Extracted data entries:
┄┄┄┄┄┄┄┄┄┄
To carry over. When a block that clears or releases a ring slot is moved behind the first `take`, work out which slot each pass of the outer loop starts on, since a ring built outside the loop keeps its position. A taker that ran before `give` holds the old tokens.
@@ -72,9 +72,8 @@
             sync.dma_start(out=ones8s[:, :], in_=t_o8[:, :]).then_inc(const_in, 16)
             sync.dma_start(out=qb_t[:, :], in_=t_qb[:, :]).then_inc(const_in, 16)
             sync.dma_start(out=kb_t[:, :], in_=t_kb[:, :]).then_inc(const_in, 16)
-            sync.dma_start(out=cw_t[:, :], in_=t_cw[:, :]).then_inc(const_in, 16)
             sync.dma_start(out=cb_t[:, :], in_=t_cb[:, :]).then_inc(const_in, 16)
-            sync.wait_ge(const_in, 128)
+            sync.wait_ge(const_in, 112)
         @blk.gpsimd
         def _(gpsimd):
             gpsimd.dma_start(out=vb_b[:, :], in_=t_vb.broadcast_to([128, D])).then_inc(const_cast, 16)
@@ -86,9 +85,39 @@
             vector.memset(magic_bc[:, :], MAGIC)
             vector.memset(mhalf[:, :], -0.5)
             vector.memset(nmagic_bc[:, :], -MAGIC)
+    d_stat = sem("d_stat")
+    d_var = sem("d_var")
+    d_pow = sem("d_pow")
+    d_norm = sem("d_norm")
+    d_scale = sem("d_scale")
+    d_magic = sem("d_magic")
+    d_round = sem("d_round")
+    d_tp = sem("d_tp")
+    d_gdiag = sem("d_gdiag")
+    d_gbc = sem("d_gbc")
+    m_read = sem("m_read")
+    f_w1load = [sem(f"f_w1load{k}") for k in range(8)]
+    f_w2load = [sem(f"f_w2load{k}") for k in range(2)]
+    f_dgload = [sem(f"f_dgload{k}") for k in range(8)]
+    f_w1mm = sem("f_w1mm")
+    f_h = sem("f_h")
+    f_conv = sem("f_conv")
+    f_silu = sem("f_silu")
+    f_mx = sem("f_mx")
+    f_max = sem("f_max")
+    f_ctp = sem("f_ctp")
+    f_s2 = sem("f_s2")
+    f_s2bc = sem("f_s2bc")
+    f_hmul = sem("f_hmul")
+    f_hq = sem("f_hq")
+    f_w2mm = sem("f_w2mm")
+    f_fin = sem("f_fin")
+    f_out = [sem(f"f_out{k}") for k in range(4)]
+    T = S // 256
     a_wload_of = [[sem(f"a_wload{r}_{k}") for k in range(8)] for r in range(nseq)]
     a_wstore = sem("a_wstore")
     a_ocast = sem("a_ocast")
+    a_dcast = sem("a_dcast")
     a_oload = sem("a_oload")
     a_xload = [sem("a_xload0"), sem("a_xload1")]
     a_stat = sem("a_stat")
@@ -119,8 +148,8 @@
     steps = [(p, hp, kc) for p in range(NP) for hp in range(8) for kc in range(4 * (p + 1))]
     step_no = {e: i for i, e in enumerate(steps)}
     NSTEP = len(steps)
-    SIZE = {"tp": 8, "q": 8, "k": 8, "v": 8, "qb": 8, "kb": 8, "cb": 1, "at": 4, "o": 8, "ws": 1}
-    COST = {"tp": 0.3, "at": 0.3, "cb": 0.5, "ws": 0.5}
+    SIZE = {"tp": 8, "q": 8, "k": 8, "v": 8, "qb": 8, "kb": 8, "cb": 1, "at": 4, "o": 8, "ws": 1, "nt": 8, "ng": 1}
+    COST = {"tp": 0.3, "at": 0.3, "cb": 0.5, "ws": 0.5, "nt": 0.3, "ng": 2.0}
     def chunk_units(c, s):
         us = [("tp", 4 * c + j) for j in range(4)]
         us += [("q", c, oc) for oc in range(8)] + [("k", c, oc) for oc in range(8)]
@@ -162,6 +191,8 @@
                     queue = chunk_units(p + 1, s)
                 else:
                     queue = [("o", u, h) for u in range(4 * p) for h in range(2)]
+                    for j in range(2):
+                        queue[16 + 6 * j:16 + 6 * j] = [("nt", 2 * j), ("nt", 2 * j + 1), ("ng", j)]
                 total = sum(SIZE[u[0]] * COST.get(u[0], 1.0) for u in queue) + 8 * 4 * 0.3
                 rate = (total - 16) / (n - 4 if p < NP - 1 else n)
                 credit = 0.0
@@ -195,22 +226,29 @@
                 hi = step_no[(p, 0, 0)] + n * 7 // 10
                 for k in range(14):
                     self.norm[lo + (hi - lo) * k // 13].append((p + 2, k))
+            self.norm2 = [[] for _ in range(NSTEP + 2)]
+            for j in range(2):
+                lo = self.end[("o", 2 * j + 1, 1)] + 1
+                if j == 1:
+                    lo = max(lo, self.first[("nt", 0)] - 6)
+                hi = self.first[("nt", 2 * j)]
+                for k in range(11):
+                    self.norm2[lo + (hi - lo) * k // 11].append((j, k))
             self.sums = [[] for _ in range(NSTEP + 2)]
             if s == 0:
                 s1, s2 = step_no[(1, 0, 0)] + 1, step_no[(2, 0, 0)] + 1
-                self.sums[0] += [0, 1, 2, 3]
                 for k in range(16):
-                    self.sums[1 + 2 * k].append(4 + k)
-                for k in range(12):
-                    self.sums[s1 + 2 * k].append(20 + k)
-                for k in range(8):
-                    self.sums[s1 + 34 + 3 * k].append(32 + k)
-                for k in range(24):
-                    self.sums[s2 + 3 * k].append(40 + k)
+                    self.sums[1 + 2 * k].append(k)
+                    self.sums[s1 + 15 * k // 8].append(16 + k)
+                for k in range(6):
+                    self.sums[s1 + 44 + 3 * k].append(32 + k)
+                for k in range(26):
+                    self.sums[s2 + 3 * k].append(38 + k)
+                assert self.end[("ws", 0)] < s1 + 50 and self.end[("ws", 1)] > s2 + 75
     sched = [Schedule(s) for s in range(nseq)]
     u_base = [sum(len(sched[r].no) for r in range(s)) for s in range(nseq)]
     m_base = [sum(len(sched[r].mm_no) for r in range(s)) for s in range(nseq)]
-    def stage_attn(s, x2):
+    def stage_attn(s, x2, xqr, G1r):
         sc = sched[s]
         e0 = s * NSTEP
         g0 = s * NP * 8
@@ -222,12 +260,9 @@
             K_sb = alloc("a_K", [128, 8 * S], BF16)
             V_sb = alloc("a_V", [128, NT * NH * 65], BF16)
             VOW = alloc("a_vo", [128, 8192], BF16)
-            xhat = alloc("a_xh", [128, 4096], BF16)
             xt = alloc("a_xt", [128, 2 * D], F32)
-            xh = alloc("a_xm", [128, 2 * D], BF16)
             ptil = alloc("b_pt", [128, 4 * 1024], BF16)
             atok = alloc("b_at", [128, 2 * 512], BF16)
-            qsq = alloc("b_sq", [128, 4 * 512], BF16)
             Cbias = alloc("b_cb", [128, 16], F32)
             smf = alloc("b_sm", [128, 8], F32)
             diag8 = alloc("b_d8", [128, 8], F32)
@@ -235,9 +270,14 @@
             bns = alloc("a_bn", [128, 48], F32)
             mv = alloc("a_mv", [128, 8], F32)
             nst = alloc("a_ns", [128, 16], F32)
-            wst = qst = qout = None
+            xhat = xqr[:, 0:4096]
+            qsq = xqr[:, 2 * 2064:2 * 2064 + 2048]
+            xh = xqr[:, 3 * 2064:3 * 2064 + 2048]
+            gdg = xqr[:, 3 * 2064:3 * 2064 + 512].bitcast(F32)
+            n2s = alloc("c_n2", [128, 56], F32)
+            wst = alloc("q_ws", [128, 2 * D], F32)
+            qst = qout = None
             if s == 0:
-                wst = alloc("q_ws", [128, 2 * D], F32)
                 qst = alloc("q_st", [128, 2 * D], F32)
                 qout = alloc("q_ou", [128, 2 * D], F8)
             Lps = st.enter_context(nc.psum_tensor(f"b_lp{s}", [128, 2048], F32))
┄┄┄┄┄┄┄┄┄┄
TASK STATEMENT »
In the records, find every line that has the string "COST" and copy it.

ANSWER FOR THIS EXERCISE »
-    COST = {"tp": 0.3, "at": 0.3, "cb": 0.5, "ws": 0.5}
+    COST = {"tp": 0.3, "at": 0.3, "cb": 0.5, "ws": 0.5, "nt": 0.3, "ng": 2.0}
                 total = sum(SIZE[u[0]] * COST.get(u[0], 1.0) for u in queue) + 8 * 4 * 0.3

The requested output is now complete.